(Task prompt)
Review the material and extract every line in which the word "runs" occurs.

☆ ☆ ☆ ☆

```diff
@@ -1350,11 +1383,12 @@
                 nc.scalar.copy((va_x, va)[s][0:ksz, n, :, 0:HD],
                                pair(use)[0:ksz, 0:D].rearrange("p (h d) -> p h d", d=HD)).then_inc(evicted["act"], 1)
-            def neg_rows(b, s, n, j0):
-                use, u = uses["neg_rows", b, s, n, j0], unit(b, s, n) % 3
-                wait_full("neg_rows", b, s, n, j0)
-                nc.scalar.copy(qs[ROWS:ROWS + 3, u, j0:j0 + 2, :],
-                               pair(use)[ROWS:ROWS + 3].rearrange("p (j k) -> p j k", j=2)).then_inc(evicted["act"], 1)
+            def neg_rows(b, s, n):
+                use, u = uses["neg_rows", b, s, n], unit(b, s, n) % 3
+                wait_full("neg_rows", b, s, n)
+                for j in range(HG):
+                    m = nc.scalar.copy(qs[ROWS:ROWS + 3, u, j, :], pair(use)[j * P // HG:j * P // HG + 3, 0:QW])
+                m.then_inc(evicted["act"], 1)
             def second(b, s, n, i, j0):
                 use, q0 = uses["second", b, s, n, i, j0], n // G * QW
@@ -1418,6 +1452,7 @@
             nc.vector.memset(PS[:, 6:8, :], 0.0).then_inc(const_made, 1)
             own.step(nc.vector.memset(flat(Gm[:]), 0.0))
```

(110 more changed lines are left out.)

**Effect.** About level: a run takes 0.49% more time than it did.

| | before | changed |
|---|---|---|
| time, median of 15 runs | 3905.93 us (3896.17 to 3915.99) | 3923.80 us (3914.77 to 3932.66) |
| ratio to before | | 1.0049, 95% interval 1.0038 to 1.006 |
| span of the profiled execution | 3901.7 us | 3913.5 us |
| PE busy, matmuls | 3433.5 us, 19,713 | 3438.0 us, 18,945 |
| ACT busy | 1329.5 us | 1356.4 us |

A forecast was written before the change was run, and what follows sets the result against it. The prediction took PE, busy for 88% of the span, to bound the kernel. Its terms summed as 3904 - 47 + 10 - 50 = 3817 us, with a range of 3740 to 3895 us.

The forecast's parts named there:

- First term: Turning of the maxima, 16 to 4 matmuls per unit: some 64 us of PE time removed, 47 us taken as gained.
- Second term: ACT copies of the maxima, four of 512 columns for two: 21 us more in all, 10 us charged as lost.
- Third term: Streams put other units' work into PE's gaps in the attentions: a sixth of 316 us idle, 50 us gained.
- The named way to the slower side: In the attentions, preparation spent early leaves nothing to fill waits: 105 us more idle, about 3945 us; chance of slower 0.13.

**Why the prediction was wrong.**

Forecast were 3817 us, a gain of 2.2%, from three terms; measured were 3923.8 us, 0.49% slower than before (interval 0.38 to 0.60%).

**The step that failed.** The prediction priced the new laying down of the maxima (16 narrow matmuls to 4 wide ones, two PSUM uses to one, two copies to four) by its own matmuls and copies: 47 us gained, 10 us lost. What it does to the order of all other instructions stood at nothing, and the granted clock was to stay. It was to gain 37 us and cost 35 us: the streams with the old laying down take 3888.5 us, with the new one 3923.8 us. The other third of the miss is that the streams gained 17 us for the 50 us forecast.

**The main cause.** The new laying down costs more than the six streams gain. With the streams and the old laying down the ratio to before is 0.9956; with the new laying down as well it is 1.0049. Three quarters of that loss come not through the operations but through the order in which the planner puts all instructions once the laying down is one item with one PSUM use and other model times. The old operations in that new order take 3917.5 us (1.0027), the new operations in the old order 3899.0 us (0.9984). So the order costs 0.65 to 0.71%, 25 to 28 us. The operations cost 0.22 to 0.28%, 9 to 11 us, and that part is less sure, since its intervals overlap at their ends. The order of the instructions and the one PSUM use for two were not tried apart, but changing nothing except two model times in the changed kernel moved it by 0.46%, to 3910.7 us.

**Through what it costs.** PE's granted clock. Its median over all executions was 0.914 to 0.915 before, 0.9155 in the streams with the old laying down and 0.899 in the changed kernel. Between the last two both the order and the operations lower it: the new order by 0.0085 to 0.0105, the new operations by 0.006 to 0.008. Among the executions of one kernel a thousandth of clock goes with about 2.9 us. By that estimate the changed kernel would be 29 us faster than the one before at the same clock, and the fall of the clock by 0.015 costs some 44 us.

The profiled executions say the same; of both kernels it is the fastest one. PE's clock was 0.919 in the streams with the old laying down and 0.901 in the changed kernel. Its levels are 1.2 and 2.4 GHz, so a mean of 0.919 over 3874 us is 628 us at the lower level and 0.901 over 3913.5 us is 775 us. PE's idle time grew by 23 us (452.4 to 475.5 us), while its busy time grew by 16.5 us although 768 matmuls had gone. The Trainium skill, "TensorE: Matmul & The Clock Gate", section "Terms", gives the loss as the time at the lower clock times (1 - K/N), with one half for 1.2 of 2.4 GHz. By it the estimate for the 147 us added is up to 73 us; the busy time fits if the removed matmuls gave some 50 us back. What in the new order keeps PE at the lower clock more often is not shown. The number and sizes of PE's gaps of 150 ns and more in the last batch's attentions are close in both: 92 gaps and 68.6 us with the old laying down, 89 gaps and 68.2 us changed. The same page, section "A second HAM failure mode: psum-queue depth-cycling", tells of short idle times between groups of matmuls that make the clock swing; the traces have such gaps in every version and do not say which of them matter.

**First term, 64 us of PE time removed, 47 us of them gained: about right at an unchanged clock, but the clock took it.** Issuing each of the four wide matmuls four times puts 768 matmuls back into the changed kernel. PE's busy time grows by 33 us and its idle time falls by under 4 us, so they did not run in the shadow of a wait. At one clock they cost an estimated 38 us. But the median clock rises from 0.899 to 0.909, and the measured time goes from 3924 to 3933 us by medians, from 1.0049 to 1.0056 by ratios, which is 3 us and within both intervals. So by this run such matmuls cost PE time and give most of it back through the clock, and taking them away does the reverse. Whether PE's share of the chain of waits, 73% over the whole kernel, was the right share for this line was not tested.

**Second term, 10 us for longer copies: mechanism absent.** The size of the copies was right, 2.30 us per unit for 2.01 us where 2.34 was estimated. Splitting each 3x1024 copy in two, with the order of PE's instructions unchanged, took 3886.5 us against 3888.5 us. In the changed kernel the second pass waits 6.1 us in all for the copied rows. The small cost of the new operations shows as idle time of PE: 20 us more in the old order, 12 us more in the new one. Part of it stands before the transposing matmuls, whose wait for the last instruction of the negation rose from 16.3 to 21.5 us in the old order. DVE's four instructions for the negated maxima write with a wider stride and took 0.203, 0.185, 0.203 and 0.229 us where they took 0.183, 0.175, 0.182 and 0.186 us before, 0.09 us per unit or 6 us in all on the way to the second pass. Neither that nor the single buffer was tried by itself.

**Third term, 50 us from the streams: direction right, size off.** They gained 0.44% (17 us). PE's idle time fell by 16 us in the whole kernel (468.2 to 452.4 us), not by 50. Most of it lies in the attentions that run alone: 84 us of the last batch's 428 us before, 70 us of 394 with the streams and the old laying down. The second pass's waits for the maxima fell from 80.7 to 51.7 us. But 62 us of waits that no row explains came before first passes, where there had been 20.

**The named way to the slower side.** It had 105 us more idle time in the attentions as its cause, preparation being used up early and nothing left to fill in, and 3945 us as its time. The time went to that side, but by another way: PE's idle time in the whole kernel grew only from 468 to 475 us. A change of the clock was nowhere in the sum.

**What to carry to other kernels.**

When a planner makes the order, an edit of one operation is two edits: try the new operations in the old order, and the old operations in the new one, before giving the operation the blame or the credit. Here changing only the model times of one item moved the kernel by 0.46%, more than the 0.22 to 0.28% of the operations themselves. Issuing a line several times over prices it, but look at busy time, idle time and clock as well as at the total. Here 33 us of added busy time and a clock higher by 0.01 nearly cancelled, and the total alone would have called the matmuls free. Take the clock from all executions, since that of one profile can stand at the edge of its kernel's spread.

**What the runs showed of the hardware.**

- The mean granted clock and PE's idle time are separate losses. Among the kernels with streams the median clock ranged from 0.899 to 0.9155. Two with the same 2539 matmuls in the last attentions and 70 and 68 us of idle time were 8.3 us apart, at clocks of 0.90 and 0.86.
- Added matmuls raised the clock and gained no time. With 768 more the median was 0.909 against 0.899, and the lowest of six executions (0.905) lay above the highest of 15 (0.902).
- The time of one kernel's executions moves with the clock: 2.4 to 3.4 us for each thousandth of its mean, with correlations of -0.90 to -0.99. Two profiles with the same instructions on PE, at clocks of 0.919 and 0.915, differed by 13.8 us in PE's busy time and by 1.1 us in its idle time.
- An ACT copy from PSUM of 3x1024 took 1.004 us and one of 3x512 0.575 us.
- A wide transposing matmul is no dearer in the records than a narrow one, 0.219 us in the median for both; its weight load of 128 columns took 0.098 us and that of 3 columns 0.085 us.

☆ ☆ ☆ ☆

(Answer to the exercise)
| time, median of 15 runs | 3905.93 us (3896.17 to 3915.99) | 3923.80 us (3914.77 to 3932.66) |
**What the runs showed of the hardware.**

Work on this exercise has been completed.